→ **PROBLEM TO WORK ON**
Copy each line below in which the word "split" occurs.
..........
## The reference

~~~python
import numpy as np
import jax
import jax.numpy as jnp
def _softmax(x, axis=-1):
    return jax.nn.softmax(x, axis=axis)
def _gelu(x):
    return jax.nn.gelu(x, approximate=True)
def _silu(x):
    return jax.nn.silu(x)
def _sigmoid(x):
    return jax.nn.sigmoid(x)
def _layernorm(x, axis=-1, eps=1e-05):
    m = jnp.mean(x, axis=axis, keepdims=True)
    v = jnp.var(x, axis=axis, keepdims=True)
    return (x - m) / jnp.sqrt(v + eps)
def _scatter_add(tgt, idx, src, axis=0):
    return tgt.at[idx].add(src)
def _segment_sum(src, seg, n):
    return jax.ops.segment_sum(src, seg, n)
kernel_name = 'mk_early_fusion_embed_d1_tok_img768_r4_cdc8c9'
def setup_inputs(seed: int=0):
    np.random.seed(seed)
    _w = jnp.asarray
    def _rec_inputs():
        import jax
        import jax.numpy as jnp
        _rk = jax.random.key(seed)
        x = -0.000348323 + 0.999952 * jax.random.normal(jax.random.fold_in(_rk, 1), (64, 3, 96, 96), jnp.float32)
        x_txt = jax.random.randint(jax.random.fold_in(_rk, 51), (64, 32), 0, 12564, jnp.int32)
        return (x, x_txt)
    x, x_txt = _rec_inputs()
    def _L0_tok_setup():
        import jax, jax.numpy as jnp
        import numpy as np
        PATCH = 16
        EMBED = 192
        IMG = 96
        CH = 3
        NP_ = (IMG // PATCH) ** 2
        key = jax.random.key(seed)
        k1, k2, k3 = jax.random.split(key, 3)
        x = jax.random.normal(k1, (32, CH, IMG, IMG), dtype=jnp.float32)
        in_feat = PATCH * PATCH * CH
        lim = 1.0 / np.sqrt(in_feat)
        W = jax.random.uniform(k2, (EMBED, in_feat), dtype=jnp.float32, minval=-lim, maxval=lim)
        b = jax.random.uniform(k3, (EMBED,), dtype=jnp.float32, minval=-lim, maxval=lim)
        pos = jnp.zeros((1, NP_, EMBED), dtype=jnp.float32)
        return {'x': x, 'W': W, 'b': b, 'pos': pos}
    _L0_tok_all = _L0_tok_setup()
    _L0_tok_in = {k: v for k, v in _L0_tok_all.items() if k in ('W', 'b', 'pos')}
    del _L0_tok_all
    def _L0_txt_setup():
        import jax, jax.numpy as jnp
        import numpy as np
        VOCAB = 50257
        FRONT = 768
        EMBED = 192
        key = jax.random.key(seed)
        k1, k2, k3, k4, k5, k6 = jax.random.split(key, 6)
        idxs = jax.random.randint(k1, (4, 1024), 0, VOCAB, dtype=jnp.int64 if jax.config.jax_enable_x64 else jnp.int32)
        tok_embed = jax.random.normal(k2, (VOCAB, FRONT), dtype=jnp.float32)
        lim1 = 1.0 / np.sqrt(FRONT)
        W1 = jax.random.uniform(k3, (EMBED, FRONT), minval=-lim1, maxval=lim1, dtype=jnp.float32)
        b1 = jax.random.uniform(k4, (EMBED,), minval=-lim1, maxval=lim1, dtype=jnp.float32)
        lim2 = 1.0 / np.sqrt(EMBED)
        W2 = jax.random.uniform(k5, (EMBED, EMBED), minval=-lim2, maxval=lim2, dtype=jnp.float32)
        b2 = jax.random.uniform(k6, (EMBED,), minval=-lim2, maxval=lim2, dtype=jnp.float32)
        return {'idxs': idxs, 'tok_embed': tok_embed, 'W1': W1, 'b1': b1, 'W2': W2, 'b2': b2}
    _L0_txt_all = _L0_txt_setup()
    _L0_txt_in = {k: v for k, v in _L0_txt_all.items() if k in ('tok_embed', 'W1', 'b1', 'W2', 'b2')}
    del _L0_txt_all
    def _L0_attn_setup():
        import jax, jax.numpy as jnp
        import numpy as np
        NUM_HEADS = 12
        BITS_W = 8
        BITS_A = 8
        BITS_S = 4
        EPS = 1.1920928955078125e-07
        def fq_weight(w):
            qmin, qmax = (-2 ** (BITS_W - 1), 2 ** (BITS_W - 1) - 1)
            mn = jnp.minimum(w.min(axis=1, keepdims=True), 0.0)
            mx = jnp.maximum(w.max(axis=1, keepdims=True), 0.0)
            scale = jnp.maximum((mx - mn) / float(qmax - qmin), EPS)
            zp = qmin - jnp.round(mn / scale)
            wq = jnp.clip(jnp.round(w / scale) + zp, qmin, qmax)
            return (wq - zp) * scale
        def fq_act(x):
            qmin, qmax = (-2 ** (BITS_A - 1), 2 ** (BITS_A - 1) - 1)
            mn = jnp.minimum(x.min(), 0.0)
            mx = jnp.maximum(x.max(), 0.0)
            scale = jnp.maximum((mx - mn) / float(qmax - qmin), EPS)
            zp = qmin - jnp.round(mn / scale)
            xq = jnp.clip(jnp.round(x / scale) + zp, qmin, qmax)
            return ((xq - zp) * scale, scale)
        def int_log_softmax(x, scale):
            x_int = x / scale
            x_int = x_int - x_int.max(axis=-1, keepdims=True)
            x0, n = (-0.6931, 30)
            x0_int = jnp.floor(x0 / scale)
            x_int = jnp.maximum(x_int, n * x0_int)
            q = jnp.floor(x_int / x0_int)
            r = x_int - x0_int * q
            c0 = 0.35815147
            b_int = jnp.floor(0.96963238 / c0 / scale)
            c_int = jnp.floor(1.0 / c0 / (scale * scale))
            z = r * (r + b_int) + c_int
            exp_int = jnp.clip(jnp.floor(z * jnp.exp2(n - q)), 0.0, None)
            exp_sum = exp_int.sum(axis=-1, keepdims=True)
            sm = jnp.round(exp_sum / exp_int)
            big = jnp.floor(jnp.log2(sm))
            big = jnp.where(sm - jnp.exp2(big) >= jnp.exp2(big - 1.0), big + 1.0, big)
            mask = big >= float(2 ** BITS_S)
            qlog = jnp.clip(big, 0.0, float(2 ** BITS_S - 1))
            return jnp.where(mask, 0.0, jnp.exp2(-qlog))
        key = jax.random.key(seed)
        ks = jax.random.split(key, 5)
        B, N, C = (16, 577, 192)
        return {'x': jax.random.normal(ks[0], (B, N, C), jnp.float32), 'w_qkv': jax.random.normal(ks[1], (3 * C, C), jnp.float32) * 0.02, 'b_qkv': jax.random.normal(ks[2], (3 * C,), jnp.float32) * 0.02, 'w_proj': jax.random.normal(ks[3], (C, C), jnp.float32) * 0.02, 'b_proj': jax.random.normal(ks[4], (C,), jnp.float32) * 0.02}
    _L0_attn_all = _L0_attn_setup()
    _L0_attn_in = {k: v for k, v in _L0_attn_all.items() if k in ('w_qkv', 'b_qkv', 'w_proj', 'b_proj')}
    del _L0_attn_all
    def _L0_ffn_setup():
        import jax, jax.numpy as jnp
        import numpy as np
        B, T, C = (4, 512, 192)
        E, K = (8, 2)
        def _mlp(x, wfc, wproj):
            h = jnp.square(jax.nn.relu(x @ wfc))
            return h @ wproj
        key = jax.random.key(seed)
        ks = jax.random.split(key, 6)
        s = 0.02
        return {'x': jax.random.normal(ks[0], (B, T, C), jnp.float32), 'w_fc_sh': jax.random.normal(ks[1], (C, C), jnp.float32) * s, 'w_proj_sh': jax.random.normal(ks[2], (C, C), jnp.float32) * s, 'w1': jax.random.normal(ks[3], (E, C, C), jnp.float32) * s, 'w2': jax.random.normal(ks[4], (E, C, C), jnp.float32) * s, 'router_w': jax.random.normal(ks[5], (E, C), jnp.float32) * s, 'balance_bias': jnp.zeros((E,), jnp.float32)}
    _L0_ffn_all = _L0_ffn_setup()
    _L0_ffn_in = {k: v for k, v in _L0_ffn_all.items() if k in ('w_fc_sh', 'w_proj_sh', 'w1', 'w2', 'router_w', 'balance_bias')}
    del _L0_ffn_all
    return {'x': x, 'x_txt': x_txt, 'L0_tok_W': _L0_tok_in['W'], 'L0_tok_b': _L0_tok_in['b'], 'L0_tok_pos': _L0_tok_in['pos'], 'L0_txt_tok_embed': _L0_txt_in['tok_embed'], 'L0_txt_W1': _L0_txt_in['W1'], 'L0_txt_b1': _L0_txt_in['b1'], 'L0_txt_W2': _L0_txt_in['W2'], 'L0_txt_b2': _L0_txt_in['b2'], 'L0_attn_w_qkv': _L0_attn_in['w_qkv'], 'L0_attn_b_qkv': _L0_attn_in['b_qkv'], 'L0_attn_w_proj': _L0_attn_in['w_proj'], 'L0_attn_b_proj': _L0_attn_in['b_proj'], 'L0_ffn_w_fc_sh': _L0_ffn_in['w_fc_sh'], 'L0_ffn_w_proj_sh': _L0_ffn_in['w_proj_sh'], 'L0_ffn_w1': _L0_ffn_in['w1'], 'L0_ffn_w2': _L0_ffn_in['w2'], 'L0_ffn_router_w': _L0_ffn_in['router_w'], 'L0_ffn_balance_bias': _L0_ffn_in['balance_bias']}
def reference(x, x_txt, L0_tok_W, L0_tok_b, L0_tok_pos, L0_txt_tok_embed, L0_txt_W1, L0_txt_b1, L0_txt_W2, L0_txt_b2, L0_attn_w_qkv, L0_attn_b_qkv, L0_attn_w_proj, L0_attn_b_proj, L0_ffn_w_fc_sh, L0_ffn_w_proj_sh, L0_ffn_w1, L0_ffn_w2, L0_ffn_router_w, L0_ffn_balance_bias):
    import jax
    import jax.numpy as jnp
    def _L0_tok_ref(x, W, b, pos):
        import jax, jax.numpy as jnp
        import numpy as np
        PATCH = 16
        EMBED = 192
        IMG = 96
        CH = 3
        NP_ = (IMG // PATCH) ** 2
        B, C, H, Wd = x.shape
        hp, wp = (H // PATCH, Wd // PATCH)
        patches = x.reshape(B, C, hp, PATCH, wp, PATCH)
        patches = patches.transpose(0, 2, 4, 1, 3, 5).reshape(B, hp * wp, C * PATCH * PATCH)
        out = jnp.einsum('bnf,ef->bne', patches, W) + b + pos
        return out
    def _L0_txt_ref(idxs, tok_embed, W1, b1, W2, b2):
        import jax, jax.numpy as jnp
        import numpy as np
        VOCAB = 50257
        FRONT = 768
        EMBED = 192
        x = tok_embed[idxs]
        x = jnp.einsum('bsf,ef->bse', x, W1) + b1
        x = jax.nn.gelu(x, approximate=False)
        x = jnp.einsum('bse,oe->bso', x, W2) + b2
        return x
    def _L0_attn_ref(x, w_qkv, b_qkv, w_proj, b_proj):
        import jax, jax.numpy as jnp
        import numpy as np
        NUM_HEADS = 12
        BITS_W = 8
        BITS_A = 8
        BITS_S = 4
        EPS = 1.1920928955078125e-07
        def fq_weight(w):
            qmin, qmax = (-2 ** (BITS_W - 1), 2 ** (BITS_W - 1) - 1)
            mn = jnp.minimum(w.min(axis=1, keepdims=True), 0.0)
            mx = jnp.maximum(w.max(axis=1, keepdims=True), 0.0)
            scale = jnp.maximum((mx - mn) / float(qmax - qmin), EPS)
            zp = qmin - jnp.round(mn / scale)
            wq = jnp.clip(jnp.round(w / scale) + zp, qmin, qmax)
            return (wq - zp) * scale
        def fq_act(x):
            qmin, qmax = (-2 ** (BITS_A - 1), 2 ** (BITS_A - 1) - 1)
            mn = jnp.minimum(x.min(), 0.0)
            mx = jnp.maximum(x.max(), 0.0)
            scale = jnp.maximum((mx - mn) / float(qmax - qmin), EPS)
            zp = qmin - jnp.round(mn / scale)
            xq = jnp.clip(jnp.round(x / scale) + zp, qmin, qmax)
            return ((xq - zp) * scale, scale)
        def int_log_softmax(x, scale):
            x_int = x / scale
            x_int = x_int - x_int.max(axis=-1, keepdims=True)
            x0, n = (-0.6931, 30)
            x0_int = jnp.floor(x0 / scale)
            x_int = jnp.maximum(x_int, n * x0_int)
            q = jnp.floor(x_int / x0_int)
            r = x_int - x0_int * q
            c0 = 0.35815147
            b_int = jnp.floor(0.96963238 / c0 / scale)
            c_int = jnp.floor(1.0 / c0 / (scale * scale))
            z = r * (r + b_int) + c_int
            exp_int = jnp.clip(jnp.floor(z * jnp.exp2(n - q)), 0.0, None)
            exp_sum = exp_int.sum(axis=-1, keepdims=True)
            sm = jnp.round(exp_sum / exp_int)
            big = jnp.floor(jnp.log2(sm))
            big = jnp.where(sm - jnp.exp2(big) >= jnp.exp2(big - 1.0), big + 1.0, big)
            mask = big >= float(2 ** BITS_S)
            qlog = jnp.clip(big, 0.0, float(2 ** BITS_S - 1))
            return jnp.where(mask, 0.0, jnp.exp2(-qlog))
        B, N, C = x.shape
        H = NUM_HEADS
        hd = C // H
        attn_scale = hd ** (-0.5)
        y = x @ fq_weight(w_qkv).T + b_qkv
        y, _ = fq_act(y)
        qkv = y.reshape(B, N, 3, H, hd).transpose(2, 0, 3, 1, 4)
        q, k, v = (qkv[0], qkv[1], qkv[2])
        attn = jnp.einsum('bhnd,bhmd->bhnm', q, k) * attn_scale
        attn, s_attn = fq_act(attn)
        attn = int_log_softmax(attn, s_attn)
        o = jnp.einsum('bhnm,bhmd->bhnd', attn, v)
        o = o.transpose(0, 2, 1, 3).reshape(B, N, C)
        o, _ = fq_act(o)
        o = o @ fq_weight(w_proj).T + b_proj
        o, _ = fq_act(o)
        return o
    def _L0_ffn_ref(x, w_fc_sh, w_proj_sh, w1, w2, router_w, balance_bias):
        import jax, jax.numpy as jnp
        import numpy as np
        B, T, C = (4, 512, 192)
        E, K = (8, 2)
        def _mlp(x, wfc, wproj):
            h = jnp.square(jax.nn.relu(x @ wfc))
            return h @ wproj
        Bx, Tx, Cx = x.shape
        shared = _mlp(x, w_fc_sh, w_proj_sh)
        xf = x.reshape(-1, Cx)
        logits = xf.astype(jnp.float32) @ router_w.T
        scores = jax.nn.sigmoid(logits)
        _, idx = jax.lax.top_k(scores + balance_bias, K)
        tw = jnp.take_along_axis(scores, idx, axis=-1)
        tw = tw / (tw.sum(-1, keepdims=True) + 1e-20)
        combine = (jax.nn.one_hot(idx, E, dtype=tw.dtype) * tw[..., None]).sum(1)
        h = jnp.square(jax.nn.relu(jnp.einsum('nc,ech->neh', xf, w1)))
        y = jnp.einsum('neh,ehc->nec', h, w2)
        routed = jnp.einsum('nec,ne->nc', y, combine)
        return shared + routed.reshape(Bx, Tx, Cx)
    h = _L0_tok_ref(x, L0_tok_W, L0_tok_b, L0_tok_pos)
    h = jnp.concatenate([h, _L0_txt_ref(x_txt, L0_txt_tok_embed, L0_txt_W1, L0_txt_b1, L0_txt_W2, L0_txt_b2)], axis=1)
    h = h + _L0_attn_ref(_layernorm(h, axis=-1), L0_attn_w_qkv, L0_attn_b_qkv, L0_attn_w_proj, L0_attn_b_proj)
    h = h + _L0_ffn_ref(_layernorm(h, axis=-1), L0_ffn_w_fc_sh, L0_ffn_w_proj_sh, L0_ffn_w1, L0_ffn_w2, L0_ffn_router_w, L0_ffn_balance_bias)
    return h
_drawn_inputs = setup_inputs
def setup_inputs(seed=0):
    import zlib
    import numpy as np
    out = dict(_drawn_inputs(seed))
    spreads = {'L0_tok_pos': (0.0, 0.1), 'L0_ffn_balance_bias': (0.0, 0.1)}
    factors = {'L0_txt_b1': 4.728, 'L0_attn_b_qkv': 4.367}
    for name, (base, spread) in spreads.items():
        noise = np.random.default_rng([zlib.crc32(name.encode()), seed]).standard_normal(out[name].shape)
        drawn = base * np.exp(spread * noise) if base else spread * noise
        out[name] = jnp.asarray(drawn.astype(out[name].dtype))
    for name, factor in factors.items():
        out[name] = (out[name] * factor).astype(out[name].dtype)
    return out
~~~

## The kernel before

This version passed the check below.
..........
→ **TASK OUTPUT**
        k1, k2, k3 = jax.random.split(key, 3)
        k1, k2, k3, k4, k5, k6 = jax.random.split(key, 6)
        ks = jax.random.split(key, 5)
        ks = jax.random.split(key, 6)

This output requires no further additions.